Otherwise, the shortfall can only be recovered through the courts. The same rule also applies in a situation where an employee refuses to compensate for damage voluntarily. By mutual agreement of the parties (employer and cashier), it is allowed to repay the lack of funds not in a single amount, but in parts, that is, in installments. In this case, it is necessary to stipulate the exact terms of settlements: the employee must provide a written undertaking to pay the missing amounts.
Note! Additionally, disciplinary, administrative and criminal liability may be imposed on the guilty employee.
Registration of inventory results
Registration of inventory results is carried out by generating the following documents:
- “Cash Inventory Act” (Form No. INV-15);
- “Inventory list of securities and forms of strict reporting documents” (Form No. INV-16).
The inventory report, like other documents, is drawn up in two copies. When changing the financially responsible person, in triplicate. One copy is handed over to the accounting department, the second is handed over to the MOL who handed over the value, the third copy is given to the MOL to the one who accepts the value.
A comparison of accounting and actual data when drawing up an inventory report allows us to draw a conclusion about their compliance or the presence of discrepancies. This information is sent to the chief accountant and the head of the organization for further decisions.
The correspondence of actual data with accounting data confirms the high-quality work of the cashier and the correct construction of accounting for cash transactions.
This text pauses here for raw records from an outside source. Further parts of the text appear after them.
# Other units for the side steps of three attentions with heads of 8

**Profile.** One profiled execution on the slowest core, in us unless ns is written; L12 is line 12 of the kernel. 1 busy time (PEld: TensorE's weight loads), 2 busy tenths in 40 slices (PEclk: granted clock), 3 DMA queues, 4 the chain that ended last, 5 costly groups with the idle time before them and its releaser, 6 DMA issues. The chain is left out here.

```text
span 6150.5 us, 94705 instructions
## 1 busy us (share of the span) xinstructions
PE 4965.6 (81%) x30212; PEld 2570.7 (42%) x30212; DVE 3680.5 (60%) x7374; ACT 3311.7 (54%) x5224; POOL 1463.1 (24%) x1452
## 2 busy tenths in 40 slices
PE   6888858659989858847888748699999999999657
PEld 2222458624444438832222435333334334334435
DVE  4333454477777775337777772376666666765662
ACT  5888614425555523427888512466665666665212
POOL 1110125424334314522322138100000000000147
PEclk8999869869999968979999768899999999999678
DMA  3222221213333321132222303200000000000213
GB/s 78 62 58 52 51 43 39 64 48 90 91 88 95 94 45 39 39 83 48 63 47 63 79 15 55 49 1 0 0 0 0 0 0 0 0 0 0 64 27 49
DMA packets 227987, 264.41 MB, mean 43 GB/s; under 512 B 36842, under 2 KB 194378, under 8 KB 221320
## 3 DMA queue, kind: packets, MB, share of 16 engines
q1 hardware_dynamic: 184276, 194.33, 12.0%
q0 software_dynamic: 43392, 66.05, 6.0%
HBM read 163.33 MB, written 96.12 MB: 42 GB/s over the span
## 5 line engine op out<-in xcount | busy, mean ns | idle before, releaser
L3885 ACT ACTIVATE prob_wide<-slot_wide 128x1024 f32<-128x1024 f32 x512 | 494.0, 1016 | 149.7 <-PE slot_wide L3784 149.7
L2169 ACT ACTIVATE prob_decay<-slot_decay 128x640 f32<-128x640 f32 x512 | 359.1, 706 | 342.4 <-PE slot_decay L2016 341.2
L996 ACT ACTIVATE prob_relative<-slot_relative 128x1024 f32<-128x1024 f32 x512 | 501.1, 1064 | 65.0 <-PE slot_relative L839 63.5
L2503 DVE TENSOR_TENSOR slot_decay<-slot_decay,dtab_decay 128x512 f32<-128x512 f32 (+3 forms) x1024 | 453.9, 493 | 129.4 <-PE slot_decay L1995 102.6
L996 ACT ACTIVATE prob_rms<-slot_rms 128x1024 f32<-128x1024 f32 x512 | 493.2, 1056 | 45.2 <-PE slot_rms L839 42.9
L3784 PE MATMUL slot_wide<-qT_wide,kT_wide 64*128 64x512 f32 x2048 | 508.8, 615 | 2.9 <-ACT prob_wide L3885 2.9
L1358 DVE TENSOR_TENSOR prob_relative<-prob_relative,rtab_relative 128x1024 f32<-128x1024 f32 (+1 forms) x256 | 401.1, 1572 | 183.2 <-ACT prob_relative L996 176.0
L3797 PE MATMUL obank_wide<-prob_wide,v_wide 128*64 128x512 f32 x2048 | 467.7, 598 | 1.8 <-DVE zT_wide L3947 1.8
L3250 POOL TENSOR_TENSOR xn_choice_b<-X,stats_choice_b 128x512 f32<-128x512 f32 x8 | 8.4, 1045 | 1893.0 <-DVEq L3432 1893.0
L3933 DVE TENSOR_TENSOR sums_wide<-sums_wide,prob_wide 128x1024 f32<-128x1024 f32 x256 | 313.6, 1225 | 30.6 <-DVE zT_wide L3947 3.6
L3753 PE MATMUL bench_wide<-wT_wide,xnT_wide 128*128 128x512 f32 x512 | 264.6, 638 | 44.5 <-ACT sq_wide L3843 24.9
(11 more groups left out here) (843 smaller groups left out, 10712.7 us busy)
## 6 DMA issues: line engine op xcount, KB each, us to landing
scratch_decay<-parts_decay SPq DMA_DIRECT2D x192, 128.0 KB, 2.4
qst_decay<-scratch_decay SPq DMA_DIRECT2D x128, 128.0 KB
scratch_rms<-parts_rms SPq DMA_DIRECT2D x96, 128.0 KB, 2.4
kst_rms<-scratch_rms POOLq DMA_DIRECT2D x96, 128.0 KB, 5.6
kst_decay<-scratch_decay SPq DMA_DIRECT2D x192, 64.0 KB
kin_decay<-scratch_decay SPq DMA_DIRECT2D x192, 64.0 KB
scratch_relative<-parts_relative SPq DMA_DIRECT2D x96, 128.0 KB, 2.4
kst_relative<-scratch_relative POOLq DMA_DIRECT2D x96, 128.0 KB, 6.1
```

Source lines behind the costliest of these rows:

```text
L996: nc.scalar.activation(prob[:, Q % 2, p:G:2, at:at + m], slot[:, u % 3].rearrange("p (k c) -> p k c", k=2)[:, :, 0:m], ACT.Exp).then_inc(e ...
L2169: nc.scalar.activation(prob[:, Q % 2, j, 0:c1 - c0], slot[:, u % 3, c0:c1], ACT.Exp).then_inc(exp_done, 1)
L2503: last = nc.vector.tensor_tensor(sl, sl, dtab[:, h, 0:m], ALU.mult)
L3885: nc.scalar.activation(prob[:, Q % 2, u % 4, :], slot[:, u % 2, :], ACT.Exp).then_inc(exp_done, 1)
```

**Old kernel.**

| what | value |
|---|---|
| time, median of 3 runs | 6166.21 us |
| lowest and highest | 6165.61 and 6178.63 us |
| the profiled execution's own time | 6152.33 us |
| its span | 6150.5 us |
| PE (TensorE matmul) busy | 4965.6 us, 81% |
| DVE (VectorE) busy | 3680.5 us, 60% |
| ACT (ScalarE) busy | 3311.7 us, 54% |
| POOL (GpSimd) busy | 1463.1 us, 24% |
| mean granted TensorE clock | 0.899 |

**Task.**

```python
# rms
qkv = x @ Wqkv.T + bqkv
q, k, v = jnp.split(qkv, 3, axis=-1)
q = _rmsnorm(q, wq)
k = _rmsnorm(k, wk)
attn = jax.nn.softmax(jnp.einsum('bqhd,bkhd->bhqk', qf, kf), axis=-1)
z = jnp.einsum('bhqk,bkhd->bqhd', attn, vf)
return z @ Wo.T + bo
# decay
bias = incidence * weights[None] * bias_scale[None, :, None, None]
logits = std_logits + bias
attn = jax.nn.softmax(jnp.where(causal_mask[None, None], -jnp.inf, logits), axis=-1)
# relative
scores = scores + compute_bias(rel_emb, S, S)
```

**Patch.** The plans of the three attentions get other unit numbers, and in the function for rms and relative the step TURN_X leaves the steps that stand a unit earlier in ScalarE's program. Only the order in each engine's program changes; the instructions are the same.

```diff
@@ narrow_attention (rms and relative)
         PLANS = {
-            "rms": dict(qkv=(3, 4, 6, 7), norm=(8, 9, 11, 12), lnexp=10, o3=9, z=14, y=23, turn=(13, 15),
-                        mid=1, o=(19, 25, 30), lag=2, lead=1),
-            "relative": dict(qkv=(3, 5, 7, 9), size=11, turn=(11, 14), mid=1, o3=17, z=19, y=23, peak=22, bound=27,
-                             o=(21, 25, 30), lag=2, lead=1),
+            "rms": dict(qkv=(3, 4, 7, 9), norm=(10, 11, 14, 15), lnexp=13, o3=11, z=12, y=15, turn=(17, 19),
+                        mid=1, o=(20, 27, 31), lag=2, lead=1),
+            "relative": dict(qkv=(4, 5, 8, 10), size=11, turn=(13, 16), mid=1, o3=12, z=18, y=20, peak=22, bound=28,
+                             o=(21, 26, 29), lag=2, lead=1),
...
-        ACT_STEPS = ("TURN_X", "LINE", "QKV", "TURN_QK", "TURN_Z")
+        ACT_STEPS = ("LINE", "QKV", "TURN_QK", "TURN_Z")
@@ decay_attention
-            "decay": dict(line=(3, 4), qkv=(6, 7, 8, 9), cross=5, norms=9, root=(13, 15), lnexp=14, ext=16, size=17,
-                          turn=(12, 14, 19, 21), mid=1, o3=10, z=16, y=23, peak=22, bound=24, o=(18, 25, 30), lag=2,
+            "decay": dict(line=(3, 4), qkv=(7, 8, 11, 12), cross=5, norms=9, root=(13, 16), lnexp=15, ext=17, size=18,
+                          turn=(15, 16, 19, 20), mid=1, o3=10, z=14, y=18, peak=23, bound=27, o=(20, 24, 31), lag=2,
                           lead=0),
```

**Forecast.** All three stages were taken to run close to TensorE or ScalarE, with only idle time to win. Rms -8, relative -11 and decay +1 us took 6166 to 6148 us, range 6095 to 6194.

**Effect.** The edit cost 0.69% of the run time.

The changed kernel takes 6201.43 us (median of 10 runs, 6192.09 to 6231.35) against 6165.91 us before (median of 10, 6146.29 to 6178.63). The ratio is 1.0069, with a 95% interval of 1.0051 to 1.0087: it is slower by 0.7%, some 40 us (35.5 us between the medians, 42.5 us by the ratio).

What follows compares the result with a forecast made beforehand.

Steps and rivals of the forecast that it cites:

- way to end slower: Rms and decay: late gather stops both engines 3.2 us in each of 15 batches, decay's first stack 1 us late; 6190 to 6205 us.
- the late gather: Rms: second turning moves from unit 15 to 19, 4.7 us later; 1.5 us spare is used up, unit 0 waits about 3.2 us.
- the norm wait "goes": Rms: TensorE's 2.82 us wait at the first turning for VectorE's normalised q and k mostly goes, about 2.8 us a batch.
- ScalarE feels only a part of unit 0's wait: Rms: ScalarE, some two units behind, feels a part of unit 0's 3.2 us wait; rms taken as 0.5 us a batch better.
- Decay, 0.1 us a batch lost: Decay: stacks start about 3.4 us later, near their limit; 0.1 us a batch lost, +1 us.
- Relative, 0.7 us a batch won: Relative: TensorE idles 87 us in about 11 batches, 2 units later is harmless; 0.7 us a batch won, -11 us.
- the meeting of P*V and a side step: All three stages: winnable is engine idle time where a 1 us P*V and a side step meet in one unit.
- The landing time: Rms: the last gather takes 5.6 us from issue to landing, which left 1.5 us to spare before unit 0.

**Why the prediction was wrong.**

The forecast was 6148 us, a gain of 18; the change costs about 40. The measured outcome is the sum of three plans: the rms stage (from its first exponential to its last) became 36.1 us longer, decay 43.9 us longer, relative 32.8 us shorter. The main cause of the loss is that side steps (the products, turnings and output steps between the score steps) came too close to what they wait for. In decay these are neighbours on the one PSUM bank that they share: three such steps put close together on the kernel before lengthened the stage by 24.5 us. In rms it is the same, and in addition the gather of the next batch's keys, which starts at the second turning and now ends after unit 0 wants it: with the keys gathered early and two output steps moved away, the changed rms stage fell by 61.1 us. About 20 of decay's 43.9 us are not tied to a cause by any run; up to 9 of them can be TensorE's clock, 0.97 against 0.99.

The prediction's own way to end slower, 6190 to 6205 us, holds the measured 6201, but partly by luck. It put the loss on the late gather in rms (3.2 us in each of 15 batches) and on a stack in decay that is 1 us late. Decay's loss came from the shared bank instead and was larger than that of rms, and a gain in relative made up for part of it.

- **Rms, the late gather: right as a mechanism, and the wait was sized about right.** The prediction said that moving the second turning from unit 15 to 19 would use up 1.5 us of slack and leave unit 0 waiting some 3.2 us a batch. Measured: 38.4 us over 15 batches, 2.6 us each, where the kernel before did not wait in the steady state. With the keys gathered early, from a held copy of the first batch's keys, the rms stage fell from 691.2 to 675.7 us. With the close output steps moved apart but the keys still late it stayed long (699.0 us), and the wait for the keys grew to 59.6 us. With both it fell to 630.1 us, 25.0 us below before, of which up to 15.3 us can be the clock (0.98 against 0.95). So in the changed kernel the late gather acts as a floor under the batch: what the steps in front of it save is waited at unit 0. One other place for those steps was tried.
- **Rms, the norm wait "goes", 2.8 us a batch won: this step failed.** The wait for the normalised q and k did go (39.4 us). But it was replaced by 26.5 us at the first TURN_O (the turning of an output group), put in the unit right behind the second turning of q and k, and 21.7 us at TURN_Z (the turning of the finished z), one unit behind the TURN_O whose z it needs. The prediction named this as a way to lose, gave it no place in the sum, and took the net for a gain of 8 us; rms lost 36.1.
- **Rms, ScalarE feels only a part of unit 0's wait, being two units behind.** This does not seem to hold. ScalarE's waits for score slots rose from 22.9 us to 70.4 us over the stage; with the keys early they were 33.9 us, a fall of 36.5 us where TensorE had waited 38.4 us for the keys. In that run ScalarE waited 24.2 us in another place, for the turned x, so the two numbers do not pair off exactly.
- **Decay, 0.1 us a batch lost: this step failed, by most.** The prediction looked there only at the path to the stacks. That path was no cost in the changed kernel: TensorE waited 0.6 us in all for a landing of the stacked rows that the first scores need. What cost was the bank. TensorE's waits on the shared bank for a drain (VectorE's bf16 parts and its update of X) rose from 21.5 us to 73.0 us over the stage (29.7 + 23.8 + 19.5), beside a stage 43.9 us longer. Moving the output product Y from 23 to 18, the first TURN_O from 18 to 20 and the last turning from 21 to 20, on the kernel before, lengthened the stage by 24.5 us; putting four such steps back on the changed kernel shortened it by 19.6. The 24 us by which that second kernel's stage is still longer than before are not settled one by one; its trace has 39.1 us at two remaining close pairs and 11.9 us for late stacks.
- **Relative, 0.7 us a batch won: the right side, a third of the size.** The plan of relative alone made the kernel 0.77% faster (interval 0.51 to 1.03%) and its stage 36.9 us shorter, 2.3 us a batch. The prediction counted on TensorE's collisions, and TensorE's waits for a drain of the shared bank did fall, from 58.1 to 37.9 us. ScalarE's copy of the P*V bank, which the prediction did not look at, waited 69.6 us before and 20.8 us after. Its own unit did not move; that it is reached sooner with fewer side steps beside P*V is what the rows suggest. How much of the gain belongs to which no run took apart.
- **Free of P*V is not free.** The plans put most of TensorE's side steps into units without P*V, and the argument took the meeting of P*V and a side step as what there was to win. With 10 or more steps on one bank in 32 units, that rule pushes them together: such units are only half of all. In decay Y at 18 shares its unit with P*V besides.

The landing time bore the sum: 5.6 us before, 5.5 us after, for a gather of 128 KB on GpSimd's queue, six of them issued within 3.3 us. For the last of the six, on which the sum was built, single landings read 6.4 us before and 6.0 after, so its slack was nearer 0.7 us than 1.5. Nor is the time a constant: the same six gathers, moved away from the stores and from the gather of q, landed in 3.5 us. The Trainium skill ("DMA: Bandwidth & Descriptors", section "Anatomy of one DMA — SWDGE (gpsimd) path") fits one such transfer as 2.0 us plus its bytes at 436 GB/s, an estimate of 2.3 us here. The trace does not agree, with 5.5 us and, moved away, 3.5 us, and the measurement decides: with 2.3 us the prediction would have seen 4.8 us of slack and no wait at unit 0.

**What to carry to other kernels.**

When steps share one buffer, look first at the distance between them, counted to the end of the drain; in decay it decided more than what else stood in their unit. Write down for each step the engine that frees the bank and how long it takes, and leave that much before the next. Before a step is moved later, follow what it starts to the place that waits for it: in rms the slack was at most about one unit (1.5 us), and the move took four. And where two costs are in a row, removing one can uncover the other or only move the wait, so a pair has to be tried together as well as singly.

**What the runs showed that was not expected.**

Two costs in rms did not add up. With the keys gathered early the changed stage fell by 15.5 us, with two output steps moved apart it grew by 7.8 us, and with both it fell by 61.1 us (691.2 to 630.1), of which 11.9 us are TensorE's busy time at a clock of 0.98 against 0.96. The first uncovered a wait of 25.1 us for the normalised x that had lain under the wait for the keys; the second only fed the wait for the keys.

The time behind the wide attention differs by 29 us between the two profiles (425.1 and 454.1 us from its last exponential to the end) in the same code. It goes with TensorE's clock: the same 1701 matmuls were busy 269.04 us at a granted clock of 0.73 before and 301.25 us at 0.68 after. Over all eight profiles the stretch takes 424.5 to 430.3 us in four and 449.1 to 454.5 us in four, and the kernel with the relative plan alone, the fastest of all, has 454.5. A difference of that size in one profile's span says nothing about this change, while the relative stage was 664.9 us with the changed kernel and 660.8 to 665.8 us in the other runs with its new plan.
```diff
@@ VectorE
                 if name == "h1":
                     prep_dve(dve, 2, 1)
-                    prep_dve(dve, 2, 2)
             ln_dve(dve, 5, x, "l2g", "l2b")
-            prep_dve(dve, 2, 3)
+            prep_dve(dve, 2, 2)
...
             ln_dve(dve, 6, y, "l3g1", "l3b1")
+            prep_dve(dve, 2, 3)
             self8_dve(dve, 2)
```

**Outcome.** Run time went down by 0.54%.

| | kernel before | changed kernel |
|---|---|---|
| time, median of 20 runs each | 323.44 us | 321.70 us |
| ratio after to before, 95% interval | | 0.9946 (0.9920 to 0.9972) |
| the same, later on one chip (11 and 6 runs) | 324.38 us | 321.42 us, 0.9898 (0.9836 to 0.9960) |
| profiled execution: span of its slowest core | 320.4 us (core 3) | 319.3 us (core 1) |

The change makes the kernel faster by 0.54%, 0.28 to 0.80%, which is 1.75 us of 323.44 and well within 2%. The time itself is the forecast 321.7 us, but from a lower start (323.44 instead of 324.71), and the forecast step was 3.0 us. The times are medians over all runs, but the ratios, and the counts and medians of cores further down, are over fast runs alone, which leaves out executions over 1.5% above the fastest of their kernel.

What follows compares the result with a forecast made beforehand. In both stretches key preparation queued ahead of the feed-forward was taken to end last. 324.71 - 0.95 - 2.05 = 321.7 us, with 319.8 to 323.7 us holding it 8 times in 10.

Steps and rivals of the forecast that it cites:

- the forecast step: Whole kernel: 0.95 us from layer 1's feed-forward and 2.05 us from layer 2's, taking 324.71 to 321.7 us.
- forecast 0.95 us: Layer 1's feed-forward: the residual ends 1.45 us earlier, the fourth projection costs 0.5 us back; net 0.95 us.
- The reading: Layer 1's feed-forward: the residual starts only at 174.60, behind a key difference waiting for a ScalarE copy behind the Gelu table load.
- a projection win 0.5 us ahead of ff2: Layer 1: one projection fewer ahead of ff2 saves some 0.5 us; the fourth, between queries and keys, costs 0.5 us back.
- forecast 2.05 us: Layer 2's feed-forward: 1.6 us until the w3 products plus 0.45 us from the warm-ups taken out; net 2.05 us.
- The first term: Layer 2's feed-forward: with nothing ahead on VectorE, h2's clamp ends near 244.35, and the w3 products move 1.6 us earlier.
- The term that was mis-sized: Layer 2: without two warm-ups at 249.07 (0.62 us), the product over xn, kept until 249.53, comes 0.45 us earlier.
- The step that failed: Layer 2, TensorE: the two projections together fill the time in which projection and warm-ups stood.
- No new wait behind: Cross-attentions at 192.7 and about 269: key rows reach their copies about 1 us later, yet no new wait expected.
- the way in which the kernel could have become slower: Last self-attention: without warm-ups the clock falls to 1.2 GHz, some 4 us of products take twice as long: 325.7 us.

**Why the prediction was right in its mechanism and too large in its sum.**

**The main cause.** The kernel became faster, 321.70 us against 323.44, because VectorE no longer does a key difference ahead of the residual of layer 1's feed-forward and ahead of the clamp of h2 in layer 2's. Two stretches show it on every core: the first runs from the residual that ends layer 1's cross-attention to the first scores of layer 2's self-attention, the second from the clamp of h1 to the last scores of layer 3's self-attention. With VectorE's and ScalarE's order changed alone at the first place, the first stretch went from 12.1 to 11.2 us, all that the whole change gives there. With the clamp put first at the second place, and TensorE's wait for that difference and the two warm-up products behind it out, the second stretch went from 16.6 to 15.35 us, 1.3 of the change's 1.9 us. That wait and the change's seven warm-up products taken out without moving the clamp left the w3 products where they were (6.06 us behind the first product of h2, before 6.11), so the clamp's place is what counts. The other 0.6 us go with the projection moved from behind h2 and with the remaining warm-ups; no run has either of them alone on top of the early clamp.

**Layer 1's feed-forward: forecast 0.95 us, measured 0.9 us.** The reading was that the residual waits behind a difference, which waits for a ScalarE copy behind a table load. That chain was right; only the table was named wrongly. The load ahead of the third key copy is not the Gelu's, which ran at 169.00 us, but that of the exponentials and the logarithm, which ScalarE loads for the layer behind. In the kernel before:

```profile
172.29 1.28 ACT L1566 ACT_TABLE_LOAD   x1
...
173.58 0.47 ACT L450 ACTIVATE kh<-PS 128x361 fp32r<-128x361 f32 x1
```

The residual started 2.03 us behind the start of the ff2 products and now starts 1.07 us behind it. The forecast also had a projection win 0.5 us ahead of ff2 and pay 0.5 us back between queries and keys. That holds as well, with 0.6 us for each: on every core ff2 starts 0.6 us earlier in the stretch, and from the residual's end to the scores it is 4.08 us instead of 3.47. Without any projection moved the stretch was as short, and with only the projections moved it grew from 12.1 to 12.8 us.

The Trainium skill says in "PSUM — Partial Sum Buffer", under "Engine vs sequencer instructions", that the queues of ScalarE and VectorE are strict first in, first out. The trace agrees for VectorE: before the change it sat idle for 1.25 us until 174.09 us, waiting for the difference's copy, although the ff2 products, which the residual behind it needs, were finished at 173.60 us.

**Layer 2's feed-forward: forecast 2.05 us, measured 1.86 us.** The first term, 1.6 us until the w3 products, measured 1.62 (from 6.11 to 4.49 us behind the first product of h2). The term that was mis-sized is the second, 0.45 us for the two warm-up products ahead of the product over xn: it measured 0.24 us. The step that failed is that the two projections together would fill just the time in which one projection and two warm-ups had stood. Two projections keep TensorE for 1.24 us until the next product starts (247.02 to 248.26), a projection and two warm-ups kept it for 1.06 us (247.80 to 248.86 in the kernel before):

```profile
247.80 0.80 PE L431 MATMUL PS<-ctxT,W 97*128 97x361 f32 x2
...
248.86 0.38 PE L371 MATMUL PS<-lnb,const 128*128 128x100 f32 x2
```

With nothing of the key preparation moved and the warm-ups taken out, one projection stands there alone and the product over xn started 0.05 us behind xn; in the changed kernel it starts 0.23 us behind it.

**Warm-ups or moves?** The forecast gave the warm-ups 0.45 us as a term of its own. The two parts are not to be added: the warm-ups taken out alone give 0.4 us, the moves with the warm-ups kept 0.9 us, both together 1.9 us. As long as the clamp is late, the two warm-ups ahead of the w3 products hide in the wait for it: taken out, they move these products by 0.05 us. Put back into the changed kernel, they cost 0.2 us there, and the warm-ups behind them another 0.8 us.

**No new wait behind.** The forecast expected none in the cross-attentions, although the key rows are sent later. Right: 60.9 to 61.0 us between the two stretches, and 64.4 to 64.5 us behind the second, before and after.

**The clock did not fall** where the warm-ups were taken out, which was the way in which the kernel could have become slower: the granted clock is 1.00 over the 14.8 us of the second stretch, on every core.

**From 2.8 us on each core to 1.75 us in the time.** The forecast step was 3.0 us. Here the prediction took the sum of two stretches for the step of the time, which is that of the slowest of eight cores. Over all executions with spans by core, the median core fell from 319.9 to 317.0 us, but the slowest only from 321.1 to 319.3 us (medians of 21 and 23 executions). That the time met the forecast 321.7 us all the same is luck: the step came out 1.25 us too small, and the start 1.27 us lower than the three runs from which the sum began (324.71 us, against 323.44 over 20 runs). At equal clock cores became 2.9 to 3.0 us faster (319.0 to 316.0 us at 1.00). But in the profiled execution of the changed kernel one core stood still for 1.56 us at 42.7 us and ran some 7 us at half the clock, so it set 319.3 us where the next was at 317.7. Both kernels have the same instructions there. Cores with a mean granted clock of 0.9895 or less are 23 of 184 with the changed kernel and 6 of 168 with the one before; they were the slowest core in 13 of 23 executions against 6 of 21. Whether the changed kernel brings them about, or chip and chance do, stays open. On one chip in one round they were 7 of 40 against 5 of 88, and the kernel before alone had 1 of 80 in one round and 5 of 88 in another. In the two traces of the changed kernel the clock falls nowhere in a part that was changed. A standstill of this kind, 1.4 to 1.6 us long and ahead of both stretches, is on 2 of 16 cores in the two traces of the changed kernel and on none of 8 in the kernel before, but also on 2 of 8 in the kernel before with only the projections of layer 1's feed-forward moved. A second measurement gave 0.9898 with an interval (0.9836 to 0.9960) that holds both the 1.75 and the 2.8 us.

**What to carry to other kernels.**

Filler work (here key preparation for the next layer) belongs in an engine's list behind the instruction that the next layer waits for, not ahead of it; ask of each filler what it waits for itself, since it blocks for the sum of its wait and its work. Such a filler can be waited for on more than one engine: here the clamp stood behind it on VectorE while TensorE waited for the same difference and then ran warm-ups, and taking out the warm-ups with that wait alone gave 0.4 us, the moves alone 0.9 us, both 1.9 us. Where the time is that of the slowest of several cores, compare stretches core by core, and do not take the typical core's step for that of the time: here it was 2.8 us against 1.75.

Detection of any deviations (shortages, surpluses) involves finding out the reasons for their occurrence and reflecting these inconsistencies in the inspection report.
conclusions
The main purpose of a cash register audit is to control compliance with cash discipline by responsible employees of the enterprise.
This procedure involves monitoring the correctness of cash accounting and paperwork, identifying possible violations in the field of cash transactions, as well as assessing the quality of work of cashiers, who are financially responsible entities.
An indicative result of such an inventory is considered to be confirmation of compliance or identification of discrepancies between the actual cash balance and cash accounting information.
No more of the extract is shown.